Policiers brûlés à Viry-Châtillon : trois condamnés se pourvoient en cassation
Publié : 22 avril 2021 à 8h15 par Iris Mazzacurati
Les trois hommes condamnés à 18 ans de prison pour avoir attaqué et brûlé des policiers à Viry-Châtillon en 2016, se sont pourvus en cassation.
Au terme de six semaines de procès à huis clos, la cour d'assises des mineurs de Paris a déclaré dimanche 18 avril, cinq des 13 accusés coupables de tentative de meurtre sur des policiers. Trois d'entre eux, qui avaient été condamnés à 18 ans de réclusion, se sont pourvus en cassation.
Ce verdict a été dénoncé comme trop clément par les syndicats de policiers, les avocats des victimes et de nombreux responsables politiques, même si la défense proteste contre la probité de l'enquête.
"C'est une erreur judiciaire, on a mis des innocents en prison car il fallait des noms à tout prix", regrette Me Sarah Mauger-Poliak, avocate d'un jeune acquitté à deux reprises. Selon la défense, les interrogatoires auraient été mal retranscrits, à la défaveur des accusés.
Ces critiques ont fait réagir le directeur général de la police nationale Frédéric Veaux qui a pris la défense des enquêteurs : "Je les soutiens de toutes mes forces quoi qu'il arrive et quoi qu'on dise. Je les défends et je les défendrai", a-t-il déclaré mercredi à l'AFP.
Plusieurs avocats affirment qu'un témoin central, qui était mis en cause au début de l'enquête, a expliqué à la barre, lors du procès en appel à huis clos, qu'il souffrait d'une addiction à la codéine et que lors de sa garde à vue, il était "en manque" et avait eu une "crise de panique".
Cet élément ne figurait pas dans le dossier, selon les avocats de la défense. A la barre, le témoin aurait reconnu avoir "dit de la merde pour se sortir de la merde".
"Sur le procès-verbal, on a l'impression que le témoin désigne mon client de manière directe. Mais sur la vidéo (de la garde à vue à laquelle les avocats ont eu accès, ndlr), on voit qu'il ne fait qu'acquiescer aux questions des policiers", explique Me Simonard, conseil d'un jeune deux fois acquitté.
"Mon client a fait 34 mois de détention provisoire sur la base d'une enquête déloyale. En première instance, le parquet avait même requis 30 ans contre lui", ajoute-t-il.
Les enquêteurs "ne cherchaient pas les coupables mais des coupables".
Me Frédérick Petipermon, avocat d'un des accusés qui se pourvoit en cassation, a indiqué à l'AFP avoir déposé une plainte contre les enquêteurs pour "faux et usage de faux". Contacté, le parquet d'Evry a précisé n'avoir pas encore reçu la plainte.
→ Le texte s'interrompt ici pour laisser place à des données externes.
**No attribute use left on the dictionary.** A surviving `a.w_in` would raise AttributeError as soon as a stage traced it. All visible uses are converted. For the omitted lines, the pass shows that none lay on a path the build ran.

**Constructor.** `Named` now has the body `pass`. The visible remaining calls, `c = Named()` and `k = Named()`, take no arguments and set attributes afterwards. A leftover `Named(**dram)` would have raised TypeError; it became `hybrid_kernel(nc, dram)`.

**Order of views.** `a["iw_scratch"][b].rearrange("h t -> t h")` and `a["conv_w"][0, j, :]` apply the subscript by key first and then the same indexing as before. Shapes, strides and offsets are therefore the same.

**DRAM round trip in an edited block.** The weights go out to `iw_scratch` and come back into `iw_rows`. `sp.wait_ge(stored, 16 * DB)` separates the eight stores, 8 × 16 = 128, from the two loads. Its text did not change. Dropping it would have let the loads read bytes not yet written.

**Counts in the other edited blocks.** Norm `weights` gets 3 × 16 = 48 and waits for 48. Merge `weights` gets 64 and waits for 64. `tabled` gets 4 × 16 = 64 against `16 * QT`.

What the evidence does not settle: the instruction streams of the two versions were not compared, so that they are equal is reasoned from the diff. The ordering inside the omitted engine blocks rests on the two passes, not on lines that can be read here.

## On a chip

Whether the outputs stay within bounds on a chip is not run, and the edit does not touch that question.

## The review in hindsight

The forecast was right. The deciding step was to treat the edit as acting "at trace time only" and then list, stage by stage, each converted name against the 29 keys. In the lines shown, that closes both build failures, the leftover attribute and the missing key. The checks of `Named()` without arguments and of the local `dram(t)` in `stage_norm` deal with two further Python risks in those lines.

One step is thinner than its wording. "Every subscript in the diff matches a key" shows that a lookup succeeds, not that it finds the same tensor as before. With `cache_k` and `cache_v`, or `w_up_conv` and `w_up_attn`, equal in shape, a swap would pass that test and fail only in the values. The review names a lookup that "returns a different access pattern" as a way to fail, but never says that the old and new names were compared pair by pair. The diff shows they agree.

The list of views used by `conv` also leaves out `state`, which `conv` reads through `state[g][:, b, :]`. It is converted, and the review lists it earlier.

D'autres avocates, Sarah Mauger-Poliak et Yaël Scemama, ont également exprimé leur intention d'attaquer les enquêteurs en justice : "Les policiers ont transmis 15 pages d'audition de mon client aux magistrats quand ils auraient dû en transmettre 245", affirme Me Mauger-Poliak à l'AFP, confirmant des informations révélées mercredi par Mediapart.
"Ses propos, où ils mettaient formellement hors de cause un autre acquitté, ont disparu", appuie-t-elle.
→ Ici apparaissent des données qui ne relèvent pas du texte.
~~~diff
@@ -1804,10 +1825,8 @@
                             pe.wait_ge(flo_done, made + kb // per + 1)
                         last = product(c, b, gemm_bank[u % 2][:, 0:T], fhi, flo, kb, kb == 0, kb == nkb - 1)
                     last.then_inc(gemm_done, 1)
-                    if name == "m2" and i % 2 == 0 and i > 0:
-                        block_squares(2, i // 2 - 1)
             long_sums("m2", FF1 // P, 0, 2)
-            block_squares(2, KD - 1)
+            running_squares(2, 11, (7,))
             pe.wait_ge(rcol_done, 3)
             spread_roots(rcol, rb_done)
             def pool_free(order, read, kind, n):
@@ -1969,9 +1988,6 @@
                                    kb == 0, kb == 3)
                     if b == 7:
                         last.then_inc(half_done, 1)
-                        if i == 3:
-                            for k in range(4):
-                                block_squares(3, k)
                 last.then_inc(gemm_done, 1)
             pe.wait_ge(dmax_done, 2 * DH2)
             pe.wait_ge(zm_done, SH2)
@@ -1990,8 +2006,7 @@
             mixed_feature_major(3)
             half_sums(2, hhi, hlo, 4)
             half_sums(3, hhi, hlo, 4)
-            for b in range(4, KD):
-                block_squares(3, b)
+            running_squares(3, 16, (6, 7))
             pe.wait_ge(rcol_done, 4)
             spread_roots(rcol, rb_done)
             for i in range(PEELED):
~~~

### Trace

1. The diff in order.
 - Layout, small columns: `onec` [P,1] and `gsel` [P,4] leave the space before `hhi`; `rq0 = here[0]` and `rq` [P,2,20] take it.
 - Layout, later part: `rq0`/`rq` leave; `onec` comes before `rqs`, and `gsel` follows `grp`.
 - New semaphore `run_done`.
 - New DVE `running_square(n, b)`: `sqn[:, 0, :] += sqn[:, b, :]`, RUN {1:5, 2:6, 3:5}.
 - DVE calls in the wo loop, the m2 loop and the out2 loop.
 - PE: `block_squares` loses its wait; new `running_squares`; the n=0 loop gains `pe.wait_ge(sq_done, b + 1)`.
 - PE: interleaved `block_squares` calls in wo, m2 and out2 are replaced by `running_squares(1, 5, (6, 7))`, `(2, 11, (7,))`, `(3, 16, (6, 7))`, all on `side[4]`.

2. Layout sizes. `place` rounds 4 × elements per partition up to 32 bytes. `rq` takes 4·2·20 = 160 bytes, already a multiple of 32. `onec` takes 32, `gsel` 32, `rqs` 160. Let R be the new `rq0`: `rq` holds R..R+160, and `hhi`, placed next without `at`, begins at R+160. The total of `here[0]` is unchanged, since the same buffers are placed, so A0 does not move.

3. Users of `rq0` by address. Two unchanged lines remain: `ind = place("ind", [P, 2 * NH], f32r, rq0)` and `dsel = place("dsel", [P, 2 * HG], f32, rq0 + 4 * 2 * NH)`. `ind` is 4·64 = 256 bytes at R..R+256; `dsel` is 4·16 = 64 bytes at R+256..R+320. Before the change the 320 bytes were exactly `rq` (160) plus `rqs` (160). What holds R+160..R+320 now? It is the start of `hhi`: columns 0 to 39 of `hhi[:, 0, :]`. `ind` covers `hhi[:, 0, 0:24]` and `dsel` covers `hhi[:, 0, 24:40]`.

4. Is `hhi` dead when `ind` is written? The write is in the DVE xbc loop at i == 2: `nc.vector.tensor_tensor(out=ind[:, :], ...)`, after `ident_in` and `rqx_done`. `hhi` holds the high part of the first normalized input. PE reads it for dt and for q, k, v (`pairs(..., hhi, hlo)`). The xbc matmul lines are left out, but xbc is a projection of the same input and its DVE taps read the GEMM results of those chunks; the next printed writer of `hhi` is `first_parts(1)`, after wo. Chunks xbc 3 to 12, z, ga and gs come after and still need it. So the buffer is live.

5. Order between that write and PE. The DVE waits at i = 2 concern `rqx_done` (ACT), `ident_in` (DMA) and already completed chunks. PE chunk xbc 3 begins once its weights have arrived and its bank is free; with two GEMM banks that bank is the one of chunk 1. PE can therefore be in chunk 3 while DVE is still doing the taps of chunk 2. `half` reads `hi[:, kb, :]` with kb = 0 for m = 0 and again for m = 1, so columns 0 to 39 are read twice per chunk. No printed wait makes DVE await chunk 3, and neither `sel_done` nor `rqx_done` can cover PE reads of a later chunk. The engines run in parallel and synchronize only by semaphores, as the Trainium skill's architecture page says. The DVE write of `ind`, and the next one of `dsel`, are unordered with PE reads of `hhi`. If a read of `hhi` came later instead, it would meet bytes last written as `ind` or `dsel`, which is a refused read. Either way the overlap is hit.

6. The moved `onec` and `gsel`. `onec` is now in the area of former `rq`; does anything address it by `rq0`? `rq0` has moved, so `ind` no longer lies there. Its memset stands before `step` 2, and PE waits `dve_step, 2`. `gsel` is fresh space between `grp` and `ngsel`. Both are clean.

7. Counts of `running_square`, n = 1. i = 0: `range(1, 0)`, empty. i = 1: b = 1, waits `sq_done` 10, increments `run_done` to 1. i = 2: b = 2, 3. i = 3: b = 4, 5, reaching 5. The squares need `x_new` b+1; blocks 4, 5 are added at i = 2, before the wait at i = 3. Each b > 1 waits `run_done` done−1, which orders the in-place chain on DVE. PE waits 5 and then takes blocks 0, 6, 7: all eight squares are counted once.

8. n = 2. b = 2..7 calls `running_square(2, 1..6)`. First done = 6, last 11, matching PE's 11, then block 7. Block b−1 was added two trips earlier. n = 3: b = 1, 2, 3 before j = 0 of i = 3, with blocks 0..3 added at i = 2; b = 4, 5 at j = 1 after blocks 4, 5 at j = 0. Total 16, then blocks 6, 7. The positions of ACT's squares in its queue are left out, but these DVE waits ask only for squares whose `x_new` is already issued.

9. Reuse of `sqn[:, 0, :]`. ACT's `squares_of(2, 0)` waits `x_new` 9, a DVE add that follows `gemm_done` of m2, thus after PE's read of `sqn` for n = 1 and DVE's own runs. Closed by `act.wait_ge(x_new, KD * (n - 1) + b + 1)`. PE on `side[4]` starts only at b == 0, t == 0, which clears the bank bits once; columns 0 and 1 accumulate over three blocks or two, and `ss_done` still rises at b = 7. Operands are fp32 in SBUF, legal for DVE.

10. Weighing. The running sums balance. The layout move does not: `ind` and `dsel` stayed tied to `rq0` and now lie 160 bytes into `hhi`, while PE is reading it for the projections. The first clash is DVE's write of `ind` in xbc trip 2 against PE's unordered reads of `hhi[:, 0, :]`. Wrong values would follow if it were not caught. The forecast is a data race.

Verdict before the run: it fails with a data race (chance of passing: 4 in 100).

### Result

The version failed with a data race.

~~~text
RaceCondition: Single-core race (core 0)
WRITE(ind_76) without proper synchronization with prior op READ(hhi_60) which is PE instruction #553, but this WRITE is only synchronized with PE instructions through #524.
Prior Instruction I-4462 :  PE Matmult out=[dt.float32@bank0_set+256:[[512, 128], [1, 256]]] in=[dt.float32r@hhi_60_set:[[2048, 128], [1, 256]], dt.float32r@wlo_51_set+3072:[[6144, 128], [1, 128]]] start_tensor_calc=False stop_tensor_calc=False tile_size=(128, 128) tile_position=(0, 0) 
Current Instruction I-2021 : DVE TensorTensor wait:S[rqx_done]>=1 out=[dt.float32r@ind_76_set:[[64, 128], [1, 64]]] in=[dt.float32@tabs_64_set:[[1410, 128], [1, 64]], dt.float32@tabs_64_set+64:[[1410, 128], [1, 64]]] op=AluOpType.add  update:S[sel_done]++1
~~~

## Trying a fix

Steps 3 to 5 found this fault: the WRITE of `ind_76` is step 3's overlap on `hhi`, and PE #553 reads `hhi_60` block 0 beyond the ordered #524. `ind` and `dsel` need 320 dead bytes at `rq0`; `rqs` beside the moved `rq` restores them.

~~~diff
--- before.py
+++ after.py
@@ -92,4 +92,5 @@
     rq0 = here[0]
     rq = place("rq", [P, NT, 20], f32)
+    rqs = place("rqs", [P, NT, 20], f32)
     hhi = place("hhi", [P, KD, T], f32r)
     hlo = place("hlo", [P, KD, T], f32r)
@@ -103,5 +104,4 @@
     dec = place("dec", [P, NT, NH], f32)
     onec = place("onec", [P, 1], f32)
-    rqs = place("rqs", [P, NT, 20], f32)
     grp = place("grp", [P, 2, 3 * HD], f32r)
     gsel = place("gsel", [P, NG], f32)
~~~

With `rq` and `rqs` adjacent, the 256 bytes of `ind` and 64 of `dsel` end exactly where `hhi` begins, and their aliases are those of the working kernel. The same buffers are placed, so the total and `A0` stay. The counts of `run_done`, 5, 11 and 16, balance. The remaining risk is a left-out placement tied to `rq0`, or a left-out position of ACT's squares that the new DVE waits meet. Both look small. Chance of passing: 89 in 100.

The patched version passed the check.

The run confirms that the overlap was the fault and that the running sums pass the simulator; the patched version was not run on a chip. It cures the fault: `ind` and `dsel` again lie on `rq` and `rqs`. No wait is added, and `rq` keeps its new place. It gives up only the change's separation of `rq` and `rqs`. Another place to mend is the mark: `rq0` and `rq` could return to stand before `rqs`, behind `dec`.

"Ce sont des juges d'instruction qui détenaient l'ensemble du dossier et de tous les éléments d'enquête, y compris les enregistrements des auditions, qui ont décidé du renvoi des accusés devant une cour d'assises", a réagi auprès de l'AFP Me Laurent-Franck Lienard, avocat de deux des victimes.
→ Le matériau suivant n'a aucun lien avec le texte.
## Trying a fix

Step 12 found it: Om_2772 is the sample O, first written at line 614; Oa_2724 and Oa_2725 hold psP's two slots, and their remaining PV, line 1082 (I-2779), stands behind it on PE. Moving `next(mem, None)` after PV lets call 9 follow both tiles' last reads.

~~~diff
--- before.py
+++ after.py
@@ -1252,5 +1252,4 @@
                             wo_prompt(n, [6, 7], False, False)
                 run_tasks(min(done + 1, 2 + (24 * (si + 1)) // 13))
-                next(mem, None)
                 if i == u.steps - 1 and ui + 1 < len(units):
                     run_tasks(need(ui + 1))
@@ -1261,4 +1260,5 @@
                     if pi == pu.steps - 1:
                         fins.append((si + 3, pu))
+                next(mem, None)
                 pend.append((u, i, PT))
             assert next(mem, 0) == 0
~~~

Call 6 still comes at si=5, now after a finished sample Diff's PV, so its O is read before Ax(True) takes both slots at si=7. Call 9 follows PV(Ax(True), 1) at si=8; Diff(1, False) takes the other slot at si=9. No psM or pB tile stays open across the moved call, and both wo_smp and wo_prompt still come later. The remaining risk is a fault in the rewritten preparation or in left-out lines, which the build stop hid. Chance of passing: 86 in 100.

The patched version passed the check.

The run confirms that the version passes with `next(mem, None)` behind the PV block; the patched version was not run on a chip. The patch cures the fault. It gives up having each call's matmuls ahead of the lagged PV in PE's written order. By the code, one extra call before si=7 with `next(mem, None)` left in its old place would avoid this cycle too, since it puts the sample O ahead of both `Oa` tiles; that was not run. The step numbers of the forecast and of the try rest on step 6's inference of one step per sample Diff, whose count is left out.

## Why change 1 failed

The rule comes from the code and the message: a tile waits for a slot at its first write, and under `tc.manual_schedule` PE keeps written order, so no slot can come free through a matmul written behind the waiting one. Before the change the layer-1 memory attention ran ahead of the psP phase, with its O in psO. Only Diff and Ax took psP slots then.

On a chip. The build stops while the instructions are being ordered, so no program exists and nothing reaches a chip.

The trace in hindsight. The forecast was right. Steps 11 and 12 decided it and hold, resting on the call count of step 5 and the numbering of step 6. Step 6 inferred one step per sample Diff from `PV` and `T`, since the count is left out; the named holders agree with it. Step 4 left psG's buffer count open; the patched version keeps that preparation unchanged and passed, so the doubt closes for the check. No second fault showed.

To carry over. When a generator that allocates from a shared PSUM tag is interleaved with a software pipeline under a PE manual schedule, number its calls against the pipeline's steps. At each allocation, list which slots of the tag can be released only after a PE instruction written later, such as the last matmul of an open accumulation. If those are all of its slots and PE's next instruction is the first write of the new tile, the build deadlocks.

Un des jeunes acquittés dimanche a déclaré à Mediapart que les enquêteurs "ne cherchaient pas les coupables mais des coupables".
Des propos erronés
A l'inverse, une partie de la classe politique a dénoncé un verdict léger et des propos prêtés à l'avocat général qui avait requis 12 peines allant de 12 à 25 ans de réclusion et un acquittement.
Dans un entretien au Figaro dimanche, Me Thibault de Montbrial, avocat d'une victime, avait assuré que l'avocat général avait dit aux accusés "qu'ils constituaient à ses yeux "une richesse pour le pays"".
Une déclaration qui a suscité de nombreux commentaires à droite et à l'extrême droite. La procureure générale de Paris Catherine Champrenault a regretté mercredi la diffusion de "propos erronés".
"La déformation publique, parcellaire et trompeuse, des propos d'un magistrat, par des personnes manifestement animées d'une intention de nuire et dont certains n'ont pas assisté aux débats, constitue une nouvelle tentative de déstabilisation de l'institution judiciaire", a-t-elle dénoncé dans un communiqué.